■ **Exercise aim**: For the listing that follows, give again exactly the lines from the one with "1. The hunks in order." to the one with "followed by 64", including both.

**** Data for analysis ****

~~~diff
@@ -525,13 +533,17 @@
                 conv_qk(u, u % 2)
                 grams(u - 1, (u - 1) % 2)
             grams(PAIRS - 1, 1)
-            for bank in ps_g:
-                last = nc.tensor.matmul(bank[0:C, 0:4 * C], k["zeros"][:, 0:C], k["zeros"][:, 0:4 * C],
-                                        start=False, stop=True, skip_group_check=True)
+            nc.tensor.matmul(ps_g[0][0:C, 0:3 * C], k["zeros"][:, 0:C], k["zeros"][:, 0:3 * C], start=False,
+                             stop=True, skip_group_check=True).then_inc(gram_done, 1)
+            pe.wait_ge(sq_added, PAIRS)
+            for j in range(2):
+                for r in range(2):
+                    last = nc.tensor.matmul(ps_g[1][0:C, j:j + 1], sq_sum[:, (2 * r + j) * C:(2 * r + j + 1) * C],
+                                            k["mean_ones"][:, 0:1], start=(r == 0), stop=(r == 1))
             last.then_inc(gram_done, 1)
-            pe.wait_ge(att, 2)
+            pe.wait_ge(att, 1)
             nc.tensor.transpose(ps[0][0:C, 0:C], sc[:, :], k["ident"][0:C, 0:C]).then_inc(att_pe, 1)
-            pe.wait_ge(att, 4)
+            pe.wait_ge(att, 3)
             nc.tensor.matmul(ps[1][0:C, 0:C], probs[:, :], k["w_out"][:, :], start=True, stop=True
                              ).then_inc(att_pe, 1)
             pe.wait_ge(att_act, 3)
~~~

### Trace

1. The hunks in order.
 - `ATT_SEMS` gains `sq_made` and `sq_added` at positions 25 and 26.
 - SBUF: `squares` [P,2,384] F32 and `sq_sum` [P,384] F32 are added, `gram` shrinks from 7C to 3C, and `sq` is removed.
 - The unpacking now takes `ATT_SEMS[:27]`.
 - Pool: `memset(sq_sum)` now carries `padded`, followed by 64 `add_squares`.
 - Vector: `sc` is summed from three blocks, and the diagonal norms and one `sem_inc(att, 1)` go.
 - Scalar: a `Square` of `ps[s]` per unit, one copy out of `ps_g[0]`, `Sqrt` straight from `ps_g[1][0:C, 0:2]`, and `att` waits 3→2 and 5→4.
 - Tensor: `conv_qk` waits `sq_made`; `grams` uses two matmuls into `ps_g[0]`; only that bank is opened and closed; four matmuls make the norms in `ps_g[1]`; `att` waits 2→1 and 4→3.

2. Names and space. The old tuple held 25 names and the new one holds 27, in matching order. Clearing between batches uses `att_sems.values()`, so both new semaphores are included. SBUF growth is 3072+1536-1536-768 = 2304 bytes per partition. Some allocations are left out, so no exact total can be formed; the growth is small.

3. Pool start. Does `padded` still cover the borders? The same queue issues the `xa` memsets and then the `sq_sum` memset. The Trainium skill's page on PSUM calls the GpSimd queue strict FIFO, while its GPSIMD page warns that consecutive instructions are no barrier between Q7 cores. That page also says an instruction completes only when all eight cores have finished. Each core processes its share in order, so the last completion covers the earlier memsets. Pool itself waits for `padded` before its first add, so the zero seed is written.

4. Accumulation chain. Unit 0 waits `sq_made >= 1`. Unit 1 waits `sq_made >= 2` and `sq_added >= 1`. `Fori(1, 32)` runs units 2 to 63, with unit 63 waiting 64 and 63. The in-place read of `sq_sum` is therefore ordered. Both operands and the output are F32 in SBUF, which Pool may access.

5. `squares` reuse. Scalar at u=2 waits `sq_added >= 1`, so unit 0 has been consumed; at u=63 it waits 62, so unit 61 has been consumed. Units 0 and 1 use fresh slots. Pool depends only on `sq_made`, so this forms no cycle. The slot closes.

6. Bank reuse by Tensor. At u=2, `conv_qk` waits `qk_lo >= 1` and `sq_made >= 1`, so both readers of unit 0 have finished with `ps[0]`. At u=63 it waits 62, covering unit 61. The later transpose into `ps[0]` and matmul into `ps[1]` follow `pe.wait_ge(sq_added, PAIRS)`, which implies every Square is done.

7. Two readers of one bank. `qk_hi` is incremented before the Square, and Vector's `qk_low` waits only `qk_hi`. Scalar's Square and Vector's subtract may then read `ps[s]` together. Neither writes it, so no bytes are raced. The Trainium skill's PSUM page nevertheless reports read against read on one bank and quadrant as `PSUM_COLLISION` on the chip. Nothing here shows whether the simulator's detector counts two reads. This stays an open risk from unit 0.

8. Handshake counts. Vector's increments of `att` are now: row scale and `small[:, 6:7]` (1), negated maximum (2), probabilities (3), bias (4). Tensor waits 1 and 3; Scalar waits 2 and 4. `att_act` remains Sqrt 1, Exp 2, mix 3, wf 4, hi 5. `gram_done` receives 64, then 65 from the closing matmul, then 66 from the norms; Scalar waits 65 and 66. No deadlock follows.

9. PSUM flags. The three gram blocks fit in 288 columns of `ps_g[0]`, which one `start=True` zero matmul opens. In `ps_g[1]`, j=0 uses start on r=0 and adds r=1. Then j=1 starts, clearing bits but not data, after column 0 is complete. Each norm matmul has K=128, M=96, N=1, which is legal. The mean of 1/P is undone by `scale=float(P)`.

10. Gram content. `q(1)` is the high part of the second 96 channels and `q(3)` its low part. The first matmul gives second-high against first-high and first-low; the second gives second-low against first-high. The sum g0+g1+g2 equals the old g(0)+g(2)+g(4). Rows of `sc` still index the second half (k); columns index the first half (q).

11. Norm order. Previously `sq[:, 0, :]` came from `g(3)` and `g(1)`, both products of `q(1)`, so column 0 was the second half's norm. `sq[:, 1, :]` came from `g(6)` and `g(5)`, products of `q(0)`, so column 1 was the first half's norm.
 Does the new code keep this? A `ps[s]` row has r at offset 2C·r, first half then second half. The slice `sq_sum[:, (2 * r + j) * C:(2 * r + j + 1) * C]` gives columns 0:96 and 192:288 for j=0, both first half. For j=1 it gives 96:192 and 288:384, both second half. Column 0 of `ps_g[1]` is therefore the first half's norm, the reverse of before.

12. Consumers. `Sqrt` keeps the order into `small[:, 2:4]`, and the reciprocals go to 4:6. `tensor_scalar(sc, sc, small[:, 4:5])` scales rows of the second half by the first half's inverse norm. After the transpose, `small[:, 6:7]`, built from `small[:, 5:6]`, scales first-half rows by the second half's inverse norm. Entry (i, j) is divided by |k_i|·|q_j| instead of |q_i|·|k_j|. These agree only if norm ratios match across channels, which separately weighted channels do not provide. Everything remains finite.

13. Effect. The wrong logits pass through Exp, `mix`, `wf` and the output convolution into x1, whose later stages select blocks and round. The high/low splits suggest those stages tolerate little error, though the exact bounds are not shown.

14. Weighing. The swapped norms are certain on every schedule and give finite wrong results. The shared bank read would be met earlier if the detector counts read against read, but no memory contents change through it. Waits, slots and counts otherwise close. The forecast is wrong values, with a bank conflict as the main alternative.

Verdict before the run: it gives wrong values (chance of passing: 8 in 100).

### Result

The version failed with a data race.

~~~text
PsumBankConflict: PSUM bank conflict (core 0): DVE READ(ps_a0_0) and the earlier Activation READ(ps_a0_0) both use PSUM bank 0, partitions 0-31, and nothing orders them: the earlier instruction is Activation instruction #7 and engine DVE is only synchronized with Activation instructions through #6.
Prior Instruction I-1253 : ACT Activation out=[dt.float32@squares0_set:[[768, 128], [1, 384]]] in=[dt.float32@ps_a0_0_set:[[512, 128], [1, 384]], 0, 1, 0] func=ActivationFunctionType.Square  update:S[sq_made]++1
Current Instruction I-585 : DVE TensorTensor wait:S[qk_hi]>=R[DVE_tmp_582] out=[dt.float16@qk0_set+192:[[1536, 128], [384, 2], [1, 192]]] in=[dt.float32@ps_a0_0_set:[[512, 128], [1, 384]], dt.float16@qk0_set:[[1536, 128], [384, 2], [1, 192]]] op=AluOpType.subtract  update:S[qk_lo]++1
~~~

****

■ **Answer**:
1. The hunks in order.
 - `ATT_SEMS` gains `sq_made` and `sq_added` at positions 25 and 26.
 - SBUF: `squares` [P,2,384] F32 and `sq_sum` [P,384] F32 are added, `gram` shrinks from 7C to 3C, and `sq` is removed.
 - The unpacking now takes `ATT_SEMS[:27]`.
 - Pool: `memset(sq_sum)` now carries `padded`, followed by 64 `add_squares`.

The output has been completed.